Soudan. Le président Béchir poursuivi par la Cour Pénale Internationale (CPI) tente une contre-attaque en faisant appel à la Ligue arabe et profite de l’inquiétude suscitée en Afrique. La démarche de la CPI provoque de plus de en plus suspicion.

Une justice sélective

Avec la djellaba soudanaise traditionnelle et coiffé du turban blanc ... Omar Al-Béchir danse, canne à la main devant les caméras. C’est sa façon de répondre à la demande du procureur de la Cour Pénale Internationale (CPI) de délivrer un mandat d’arrêt contre lui.

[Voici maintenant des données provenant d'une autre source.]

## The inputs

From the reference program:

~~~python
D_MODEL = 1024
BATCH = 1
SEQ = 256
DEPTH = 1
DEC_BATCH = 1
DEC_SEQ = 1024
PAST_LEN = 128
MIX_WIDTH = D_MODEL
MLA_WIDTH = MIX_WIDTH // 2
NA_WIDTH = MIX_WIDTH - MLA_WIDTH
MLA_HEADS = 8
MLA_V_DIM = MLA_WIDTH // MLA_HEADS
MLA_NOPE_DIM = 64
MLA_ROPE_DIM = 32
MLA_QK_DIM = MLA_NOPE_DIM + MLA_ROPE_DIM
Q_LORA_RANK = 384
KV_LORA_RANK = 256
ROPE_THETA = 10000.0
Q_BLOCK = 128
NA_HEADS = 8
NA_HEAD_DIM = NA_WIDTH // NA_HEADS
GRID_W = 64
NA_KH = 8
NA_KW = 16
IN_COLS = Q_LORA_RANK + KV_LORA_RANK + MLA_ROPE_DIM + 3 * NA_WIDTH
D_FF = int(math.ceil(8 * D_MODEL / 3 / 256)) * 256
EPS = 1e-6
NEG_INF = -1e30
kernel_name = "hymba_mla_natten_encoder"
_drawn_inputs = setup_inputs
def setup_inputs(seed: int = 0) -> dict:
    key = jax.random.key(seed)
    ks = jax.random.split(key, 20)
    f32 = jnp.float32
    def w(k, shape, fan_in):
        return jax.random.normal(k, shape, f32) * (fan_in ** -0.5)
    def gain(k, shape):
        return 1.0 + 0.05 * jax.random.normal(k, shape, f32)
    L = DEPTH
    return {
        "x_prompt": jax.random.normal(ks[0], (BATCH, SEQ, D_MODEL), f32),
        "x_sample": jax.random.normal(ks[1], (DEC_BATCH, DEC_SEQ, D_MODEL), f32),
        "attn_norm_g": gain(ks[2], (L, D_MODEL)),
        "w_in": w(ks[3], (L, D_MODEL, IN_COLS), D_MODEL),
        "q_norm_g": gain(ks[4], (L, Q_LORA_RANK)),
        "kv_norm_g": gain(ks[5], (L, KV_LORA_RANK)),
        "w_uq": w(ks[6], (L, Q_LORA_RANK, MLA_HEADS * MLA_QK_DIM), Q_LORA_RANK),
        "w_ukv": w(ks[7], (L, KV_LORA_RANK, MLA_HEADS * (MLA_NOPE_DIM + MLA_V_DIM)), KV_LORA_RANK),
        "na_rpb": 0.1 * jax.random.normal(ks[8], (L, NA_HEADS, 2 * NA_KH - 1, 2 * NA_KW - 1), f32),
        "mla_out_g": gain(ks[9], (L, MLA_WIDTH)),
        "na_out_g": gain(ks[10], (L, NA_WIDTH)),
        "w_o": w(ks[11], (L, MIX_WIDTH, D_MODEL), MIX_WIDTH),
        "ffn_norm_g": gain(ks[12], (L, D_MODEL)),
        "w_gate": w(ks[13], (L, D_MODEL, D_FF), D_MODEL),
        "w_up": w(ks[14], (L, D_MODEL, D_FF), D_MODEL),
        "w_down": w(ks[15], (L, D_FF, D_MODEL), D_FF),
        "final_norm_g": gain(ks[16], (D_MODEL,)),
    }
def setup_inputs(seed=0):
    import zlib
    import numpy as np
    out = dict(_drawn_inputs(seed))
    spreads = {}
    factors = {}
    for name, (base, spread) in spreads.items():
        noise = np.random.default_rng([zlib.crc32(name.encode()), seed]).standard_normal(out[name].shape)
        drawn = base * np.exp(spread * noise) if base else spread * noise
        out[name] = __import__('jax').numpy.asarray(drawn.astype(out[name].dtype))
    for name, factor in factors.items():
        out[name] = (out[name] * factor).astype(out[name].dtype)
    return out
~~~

Luis Moreno-Ocampo accuse le président soudanais de génocide, de crimes contre l’humanité et de crimes de guerre au Darfour, dans l’est du pays. Béchir n’est-il pas inquiet ? Il l’est certainement d’autant plus que c’est la première fois qu’un chef d’Etat en exercice fait l’objet d’une démarche pareille. Ainsi saisit-il d’urgence la Ligue arabe, même s’il s’efforce de faire preuve de sang-froid. Concrètement, cette demande de la CPI reste au niveau du symbolique, le chef d’Etat soudanais comprend que c’est juste le début d’un long chapitre judiciaire qui risque enfin de rester lettre morte.

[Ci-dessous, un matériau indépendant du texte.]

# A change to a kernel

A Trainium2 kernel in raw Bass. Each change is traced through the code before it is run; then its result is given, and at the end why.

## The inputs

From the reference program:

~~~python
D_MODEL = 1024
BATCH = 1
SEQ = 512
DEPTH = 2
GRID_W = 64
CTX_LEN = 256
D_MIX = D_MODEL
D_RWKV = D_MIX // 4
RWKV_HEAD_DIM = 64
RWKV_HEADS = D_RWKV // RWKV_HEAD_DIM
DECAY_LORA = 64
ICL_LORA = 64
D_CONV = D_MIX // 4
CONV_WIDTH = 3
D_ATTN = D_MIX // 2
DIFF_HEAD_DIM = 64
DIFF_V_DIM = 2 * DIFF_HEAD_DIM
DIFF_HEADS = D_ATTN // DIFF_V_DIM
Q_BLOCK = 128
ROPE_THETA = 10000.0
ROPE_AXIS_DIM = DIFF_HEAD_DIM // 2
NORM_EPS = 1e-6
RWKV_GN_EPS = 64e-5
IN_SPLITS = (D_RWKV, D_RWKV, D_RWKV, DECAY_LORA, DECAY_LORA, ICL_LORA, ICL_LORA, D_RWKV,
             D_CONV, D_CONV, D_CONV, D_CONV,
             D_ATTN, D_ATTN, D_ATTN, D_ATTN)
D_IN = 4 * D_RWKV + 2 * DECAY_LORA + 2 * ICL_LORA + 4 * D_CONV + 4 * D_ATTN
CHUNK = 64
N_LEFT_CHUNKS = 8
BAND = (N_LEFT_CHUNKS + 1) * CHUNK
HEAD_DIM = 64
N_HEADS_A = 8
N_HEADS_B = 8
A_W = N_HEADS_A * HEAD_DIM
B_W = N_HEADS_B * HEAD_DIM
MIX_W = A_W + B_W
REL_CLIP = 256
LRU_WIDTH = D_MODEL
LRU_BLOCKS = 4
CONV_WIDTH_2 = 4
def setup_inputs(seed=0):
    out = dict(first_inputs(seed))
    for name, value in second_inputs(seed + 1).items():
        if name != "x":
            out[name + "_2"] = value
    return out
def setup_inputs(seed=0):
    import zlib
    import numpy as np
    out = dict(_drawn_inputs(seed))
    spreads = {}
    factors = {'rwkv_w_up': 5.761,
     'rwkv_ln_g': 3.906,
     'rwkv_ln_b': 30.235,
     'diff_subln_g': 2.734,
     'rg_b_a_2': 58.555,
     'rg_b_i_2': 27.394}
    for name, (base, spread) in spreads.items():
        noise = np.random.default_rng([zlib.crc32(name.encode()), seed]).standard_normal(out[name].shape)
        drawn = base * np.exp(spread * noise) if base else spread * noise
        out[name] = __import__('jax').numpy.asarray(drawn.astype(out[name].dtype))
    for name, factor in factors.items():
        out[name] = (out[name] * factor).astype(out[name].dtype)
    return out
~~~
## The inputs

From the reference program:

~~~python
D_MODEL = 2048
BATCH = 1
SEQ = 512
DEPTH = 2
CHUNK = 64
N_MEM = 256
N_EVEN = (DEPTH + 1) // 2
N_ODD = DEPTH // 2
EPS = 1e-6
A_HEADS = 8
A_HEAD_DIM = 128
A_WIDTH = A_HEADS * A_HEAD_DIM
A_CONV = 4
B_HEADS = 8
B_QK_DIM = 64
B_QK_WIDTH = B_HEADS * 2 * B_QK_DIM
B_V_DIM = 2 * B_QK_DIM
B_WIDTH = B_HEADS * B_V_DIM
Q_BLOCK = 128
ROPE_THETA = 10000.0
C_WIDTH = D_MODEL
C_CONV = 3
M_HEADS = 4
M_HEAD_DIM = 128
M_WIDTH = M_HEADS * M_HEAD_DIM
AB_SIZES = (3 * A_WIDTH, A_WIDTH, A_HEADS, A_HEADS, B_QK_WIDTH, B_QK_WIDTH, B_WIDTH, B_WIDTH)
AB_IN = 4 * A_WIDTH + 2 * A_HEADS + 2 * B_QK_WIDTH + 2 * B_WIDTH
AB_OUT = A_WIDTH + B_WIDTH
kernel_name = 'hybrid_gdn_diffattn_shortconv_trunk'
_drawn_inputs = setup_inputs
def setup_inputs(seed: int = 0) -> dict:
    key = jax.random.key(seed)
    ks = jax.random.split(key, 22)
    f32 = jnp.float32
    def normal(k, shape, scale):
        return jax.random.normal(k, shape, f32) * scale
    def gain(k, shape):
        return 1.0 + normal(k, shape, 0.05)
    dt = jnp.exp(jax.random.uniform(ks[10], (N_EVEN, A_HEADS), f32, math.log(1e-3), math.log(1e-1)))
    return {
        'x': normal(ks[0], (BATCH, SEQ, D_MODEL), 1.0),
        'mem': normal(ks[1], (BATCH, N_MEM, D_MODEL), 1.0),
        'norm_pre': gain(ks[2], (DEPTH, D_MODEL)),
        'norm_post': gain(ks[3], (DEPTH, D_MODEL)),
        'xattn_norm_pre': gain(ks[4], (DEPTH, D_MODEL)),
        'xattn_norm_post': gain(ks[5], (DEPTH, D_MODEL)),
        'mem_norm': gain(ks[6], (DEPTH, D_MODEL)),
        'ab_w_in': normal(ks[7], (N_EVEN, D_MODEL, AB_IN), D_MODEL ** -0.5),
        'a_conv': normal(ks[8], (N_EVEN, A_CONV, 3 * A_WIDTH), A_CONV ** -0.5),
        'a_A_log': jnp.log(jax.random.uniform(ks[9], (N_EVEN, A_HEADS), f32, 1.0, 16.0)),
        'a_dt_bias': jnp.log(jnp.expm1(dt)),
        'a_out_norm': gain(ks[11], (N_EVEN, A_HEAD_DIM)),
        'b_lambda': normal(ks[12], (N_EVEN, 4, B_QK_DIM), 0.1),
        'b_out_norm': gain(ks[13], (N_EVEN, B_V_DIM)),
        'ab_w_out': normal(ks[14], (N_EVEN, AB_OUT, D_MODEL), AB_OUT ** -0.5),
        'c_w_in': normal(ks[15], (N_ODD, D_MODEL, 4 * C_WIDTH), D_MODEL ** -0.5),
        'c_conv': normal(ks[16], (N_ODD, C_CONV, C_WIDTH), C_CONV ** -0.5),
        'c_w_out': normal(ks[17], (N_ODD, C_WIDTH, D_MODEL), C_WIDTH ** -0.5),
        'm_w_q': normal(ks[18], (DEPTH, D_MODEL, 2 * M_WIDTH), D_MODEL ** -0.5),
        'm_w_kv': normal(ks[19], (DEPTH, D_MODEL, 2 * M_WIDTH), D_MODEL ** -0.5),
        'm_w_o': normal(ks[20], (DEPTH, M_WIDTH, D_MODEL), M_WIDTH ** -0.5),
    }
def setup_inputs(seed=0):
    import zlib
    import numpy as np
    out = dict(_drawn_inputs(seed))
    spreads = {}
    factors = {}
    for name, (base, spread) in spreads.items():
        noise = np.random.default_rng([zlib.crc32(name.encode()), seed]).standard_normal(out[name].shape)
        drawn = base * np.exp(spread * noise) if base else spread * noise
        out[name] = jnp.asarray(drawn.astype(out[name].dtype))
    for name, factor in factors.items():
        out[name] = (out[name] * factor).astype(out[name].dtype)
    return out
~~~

Dans son réquisitoire, le procureur de la CPI accuse le président soudanais de vouloir éliminer trois groupes ethniques : les Massalit, les Four et les Zaghawa, les trois ethnies les plus importantes. Il estime que Béchir est à la tête d’un génocide en cours, perpétré « sans chambres à gaz, sans balles, sans machettes », mais « par la famine, le viol et la peur ». Un réquisitoire et des comparaisons jugées inacceptables par beaucoup. Moreno-Ocampo affirme dans ce contexte avoir réuni un ensemble d’éléments lui permettant de demander à la chambre préliminaire de la cour de lancer des poursuites contre le président Béchir en personne.

Il revient maintenant aux trois magistrats de la CPI de prendre une décision : délivrer, modifier ou refuser un tel mandat d’arrêt. Une mesure qui pourrait prendre plusieurs mois. S’ils décident de le poursuivre, ce sera la responsabilité du gouvernement soudanais de l’arrêter ; si ce dernier refuse, un mandat d’arrêt sera transmis à Interpol, qui pourrait dès lors émettre une notice rouge, signifiant l’arrestation immédiate. Cependant, le Conseil de sécurité a la possibilité de suspendre les poursuites pendant un an, et de reconduire cette suspension, dans le cadre du chapitre VII de la Charte, c’est-à-dire si les poursuites constituent « une menace à la paix ou à la sécurité ».

Si la demande de Moreno-Ocampo aboutit, Béchir serait le troisième président à tomber dans les griffes de la justice internationale. Le premier était Slobodan Milosevic, inculpé en 1999 par le Tribunal pénal pour l’ex-Yougoslavie, et le second, Charles Taylor, l’ex-dirigeant du Liberia, poursuivi en 2003 également par un Tribunal spécial pour les crimes commis en Sierra Leone.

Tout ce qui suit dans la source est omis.